1 de abril de 2011

Páginas de Um Diário (17 de Fevereiro de 2006)


Querido Diário,

Neste momento que te escrevo são duas e vinte da manhã e tenho o rosto molhado. Sim, estive a chorar.
O pai saiu de casa antes do jantar e disse que não voltará. Pouco antes disso, da parte da tarde, o pai discutiu com a mãe na sala de estar. Não falaram alto, mas deu para perceber que algo não estava bem. O Pedro saiu do seu quarto e foi lá ver o que se passava. Eu espreitei pela porta e vi-o a descer as escadas.
Já jantámos sem o pai. Ele veio ao meu quarto, sentou-se na cama e contou-me o que se passa. Disse-me aquelas frases banais, de circunstância, de que vai continuar a ser o meu pai, de que nunca me vai deixar, de que, enfim, separa-se da mãe e só. O meu lugar mantém-se igual. Não sei porquê, mas algo me diz que as coisas não são bem assim e que tudo se vai alterar. Pressinto-o. Nem sei para que lugar ele foi. Levou uma mala com algumas coisas e saiu de vez.
Durante o jantar nem uma palavra se falou sobre a discussão. Jantámos os três em silêncio. O Pedro lá olhava para mim para ver se eu estava bem e pouco mais.
Apetecia-me falar com alguém, explodir, gritar! Sinto-me impotente! Não posso fazer nada para mudar o que já está feito. Resta-me esperar, esperar pelos desenvolvimentos...
Queria desaparecer daqui, fugir, embora não saiba para que lugar. Gostava que o Luís me viesse buscar e me levasse para qualquer lugar. Sei lá, fugíamos ou algo do género. Oh, seria estúpido! A mãe colocaria a polícia à nossa procura e rapidamente nos encontrariam. Ou então podíamos ir para Espanha, França, sei lá, para bem longe daqui. As fronteiras estão abertas. Seria tão fácil...
Sabes, a cabeça pesa-me apesar de não ter sono algum. Sinto as pálpebras pesadas e doridas. A almofada está molhada. Acho que vou dormir com o Simba, bem agarrado a ele. O teu lugar é que é mesmo insubstituível. És o meu fiel confidente e ouvinte. E sempre o serás ( pelo menos até terminarem as tuas páginas ).

Adoro-te,
Beijinhos,

M.

13 comentários:

  1. acredito que não tenha sido fácil transcrever esta página Mark. Um abraço e obrigado por partilhares algo tão privado

    ResponderEliminar
  2. Recordações de um dia triste...

    ResponderEliminar
  3. Isto prova que quem mais sofre com os divórcios são as crianças. Os meus pais também tinham problemas e também sofri com as discussões deles e outros episódios de amantes e afins.

    ResponderEliminar
  4. Speedy: É... ainda hoje me custa um bocadinho, mas enfim... já foi...

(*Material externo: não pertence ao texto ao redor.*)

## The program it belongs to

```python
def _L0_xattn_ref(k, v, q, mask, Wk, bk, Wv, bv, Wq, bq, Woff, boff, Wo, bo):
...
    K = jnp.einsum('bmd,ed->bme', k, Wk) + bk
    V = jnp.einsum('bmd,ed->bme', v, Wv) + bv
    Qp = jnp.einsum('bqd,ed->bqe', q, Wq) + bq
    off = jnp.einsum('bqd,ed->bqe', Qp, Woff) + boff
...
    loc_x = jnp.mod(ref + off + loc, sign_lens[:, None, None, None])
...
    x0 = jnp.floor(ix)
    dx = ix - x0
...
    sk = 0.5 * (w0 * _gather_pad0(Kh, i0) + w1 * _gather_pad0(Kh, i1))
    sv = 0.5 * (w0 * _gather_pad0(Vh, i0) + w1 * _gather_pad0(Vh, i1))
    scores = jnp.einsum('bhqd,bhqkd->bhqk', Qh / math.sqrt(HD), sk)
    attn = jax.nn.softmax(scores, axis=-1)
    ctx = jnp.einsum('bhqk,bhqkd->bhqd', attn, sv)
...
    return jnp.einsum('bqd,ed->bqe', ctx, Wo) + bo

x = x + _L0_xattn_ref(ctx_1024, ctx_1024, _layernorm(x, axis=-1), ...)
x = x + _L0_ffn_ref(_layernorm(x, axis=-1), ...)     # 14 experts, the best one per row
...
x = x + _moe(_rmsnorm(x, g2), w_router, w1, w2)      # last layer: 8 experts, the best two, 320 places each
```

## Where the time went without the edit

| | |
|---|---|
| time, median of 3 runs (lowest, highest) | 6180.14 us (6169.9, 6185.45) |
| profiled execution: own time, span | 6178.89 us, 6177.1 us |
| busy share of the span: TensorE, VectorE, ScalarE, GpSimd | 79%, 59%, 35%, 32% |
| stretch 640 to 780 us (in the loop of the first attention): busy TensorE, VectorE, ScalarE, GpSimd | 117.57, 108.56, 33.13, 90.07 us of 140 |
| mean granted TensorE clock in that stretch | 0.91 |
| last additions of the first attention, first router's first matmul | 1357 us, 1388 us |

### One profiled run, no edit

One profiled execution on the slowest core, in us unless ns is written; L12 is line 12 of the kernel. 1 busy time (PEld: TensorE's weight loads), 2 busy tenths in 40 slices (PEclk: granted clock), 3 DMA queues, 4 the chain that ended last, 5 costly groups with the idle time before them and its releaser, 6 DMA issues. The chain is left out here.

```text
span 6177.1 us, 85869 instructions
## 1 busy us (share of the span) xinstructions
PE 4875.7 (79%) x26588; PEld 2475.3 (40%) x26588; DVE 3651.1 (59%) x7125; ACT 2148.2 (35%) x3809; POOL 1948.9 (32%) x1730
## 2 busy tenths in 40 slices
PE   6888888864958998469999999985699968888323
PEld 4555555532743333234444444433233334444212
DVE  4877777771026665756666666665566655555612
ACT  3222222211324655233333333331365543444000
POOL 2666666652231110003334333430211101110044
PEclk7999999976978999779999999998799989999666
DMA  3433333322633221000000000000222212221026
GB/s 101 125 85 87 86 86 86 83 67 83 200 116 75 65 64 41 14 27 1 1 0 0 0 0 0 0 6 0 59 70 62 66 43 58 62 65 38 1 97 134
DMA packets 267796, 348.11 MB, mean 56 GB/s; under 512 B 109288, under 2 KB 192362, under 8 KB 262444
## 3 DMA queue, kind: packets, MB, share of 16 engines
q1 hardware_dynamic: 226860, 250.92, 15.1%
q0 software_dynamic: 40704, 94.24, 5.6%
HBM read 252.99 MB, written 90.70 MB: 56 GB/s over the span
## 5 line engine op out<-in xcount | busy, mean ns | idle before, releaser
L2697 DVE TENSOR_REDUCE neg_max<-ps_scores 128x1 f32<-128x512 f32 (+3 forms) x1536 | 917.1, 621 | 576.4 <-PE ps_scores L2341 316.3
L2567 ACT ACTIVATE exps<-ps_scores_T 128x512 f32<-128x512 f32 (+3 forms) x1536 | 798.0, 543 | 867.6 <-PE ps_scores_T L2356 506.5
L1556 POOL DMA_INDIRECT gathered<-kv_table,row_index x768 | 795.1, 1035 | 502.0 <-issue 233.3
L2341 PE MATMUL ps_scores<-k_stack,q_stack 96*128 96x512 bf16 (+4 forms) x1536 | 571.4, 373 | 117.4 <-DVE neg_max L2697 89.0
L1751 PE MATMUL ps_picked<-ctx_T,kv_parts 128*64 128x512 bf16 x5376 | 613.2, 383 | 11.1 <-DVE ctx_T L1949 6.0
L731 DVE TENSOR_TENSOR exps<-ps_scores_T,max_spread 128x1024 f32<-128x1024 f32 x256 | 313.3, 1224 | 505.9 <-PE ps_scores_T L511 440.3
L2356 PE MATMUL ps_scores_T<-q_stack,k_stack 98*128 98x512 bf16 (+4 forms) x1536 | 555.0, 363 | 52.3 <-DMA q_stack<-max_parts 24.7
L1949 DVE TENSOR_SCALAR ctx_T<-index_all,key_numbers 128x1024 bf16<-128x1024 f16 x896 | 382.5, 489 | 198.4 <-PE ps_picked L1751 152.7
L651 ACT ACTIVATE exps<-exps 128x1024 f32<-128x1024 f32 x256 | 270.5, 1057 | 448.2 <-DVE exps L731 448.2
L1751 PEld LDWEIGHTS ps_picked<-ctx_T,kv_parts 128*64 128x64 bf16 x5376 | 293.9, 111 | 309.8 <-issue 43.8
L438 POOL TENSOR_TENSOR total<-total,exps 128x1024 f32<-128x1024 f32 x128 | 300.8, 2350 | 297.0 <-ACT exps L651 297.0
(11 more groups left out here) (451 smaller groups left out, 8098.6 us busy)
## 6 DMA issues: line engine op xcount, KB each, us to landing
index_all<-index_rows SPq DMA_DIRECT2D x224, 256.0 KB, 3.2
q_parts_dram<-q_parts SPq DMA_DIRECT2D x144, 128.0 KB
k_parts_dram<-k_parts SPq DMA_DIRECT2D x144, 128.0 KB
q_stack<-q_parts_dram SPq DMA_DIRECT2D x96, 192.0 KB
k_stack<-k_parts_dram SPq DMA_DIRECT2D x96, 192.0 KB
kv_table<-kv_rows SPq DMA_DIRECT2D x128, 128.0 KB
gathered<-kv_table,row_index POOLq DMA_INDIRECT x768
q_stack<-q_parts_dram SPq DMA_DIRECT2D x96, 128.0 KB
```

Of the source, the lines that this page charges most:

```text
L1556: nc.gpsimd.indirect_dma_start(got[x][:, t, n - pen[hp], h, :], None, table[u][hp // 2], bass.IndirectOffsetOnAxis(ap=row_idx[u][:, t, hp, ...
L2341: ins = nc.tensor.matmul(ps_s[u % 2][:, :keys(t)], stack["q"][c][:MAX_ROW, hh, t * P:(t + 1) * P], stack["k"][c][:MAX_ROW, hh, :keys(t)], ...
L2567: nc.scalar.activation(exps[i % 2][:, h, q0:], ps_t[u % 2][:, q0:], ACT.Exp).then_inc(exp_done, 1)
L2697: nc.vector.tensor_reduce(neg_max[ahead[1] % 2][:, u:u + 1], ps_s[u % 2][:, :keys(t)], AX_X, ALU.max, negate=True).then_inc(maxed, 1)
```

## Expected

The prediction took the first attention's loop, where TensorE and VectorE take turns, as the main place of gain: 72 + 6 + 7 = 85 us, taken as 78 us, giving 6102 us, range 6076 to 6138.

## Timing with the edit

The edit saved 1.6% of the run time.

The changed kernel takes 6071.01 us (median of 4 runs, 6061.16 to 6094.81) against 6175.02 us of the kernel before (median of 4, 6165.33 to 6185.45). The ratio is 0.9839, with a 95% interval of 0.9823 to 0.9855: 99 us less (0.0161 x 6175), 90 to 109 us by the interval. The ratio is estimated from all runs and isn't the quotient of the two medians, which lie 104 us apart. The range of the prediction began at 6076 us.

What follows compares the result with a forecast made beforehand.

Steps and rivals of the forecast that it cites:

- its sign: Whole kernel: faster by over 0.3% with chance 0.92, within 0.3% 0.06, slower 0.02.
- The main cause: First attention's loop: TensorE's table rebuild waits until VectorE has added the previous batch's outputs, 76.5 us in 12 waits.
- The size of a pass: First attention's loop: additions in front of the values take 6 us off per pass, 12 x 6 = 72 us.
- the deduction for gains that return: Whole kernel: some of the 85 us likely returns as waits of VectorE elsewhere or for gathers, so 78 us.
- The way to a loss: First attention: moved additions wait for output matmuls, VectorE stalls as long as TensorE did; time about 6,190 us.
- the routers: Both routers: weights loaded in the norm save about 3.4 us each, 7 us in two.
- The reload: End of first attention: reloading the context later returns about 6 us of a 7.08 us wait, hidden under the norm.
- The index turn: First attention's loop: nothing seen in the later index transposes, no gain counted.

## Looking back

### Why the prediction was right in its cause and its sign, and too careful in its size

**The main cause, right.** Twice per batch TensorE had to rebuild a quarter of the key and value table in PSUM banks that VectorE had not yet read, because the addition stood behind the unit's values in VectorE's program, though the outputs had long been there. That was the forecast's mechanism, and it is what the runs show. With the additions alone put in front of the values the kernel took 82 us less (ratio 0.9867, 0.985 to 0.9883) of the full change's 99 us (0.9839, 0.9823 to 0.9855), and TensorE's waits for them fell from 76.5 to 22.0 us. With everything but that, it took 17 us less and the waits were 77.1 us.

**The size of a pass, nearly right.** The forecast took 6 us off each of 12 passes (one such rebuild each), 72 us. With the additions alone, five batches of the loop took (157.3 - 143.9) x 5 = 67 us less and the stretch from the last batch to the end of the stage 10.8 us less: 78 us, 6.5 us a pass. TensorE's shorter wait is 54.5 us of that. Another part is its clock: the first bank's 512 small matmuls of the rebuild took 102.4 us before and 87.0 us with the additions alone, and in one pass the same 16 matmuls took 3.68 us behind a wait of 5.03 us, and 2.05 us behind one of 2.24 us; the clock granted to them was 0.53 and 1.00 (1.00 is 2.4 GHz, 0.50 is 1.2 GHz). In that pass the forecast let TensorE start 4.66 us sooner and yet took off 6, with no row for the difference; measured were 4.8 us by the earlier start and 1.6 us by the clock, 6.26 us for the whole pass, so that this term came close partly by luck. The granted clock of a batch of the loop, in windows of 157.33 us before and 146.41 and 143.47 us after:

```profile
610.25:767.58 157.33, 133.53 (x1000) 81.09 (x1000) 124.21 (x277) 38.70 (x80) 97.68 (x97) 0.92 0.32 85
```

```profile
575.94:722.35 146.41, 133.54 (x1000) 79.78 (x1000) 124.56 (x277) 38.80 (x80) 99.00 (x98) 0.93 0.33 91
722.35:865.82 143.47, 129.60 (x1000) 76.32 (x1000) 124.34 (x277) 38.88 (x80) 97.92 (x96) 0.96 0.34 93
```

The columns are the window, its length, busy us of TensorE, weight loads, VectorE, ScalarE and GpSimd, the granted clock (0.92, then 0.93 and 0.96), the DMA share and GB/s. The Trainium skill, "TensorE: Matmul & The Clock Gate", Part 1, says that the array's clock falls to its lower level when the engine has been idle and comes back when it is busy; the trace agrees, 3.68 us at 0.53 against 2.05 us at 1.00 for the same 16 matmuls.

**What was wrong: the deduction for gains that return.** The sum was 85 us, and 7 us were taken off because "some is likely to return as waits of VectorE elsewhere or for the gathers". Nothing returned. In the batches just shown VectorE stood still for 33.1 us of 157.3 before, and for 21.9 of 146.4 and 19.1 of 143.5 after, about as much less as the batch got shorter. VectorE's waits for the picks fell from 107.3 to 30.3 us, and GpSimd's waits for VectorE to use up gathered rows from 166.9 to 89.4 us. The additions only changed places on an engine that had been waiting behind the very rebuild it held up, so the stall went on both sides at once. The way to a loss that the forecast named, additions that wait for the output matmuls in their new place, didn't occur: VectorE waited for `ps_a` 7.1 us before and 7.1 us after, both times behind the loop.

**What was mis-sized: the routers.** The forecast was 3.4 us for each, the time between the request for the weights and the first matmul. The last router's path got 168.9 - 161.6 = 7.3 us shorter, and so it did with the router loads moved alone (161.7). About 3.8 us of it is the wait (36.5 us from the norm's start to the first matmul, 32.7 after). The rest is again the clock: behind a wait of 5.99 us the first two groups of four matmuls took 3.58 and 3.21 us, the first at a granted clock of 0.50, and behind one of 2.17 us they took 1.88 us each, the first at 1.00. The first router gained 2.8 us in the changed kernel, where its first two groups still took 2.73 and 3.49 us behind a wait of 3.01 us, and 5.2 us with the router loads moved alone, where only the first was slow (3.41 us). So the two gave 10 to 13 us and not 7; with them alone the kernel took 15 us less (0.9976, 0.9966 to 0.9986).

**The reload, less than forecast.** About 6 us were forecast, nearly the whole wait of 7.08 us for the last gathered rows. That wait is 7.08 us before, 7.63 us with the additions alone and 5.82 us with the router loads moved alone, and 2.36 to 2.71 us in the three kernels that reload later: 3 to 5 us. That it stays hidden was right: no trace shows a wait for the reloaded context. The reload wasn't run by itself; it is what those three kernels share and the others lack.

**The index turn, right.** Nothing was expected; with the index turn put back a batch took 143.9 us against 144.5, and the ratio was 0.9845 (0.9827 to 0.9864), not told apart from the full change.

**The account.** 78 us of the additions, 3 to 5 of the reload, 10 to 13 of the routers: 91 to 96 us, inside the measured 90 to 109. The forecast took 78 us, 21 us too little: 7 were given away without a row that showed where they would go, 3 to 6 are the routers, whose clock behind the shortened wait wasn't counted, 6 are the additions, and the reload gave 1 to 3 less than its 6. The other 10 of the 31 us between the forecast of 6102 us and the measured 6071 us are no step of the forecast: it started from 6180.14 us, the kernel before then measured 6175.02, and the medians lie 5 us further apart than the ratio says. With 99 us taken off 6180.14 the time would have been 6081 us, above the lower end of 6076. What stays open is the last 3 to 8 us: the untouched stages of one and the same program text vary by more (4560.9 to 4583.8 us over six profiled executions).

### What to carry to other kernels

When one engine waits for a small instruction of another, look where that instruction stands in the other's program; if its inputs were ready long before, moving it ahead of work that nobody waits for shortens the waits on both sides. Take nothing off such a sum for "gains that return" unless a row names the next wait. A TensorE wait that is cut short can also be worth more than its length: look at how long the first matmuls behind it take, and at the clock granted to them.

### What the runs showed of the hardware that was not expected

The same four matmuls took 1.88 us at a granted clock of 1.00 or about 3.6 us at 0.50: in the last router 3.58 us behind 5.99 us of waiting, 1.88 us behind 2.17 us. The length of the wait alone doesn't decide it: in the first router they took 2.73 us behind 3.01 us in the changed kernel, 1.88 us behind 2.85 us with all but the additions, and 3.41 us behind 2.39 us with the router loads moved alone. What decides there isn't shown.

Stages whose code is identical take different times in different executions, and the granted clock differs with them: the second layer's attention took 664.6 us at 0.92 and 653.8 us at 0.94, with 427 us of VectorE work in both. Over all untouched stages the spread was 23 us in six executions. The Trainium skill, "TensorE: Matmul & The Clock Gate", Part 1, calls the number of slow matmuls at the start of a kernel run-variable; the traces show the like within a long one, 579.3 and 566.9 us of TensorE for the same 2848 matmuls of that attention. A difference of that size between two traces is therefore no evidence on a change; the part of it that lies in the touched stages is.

    Pinguim: Muito triste. E o pior foram os dias que se seguiram...

    Miguel: Sofri mesmo muito. No Dia do Pai do mesmo ano, ou seja, um mês depois, chorei tanto com saudades do pai...
    Por vários motivos, considero 2006 como o pior ano da minha vida até hoje.

    ResponderEliminar
  5. Espero que este momento da história da tua vida esteja superado. 1 abraço!

    ResponderEliminar
  6. Paulo: Está, creio. Bom, mais ou menos.
    Um abraço e obrigado pelas palavras.

    ResponderEliminar
  7. O meu pai abandonou-me a mim e à minha mãe logo quando nasci, por isso não tenho memórias dele e para mim, é como se nunca tivesse existido e para dizer a verdade, nunca fez muita falta. Por isso nunca tive nem acho que vou ter uma experiência destas mas imagino que deverá ser muito duro ver o nosso ídolo, a nossa referência, o nosso pai, afastar-se de nós, depois de tanto tempo juntos e das relações que criaram.

    Mas como dizem, o tempo cura tudo.

    ResponderEliminar
  8. Lobo: Fico triste ao saber isso. Não imaginava que tivesses crescido sem pai, apesar de, certamente, teres tido muito amor e todo o carinho da restante família. :(
    Foi duro, sim, bastante. O pior mesmo foi quando a mãe casou com outra pessoa. Mas, ainda antes disso, o divórcio e todo o processo...

    Sim, o tempo ajuda a "esbater um pouco as feridas..."

    ResponderEliminar
  9. Estas tuas páginas de diário são tão lindas Mark...

    ResponderEliminar
  10. Memórias de um dia díficil! Lamento pela situação que passaste. Não conheço essa sensação pelo que não imagino o pânico e tristeza que pode gerar!

    Abraço,
    Ikki

    ResponderEliminar
  11. Ikki: Foram dias complicados... Bastante complicados... É a tristeza, a impotência e o desespero...

    Abraço.

    ResponderEliminar
  12. Nunca tive de passar por esta situação, mas quando era pequeno houve uma fase em que os meus pais discutiam muito e alto e lembro-me de estar na cama a chorar e a tentar não os ouvir.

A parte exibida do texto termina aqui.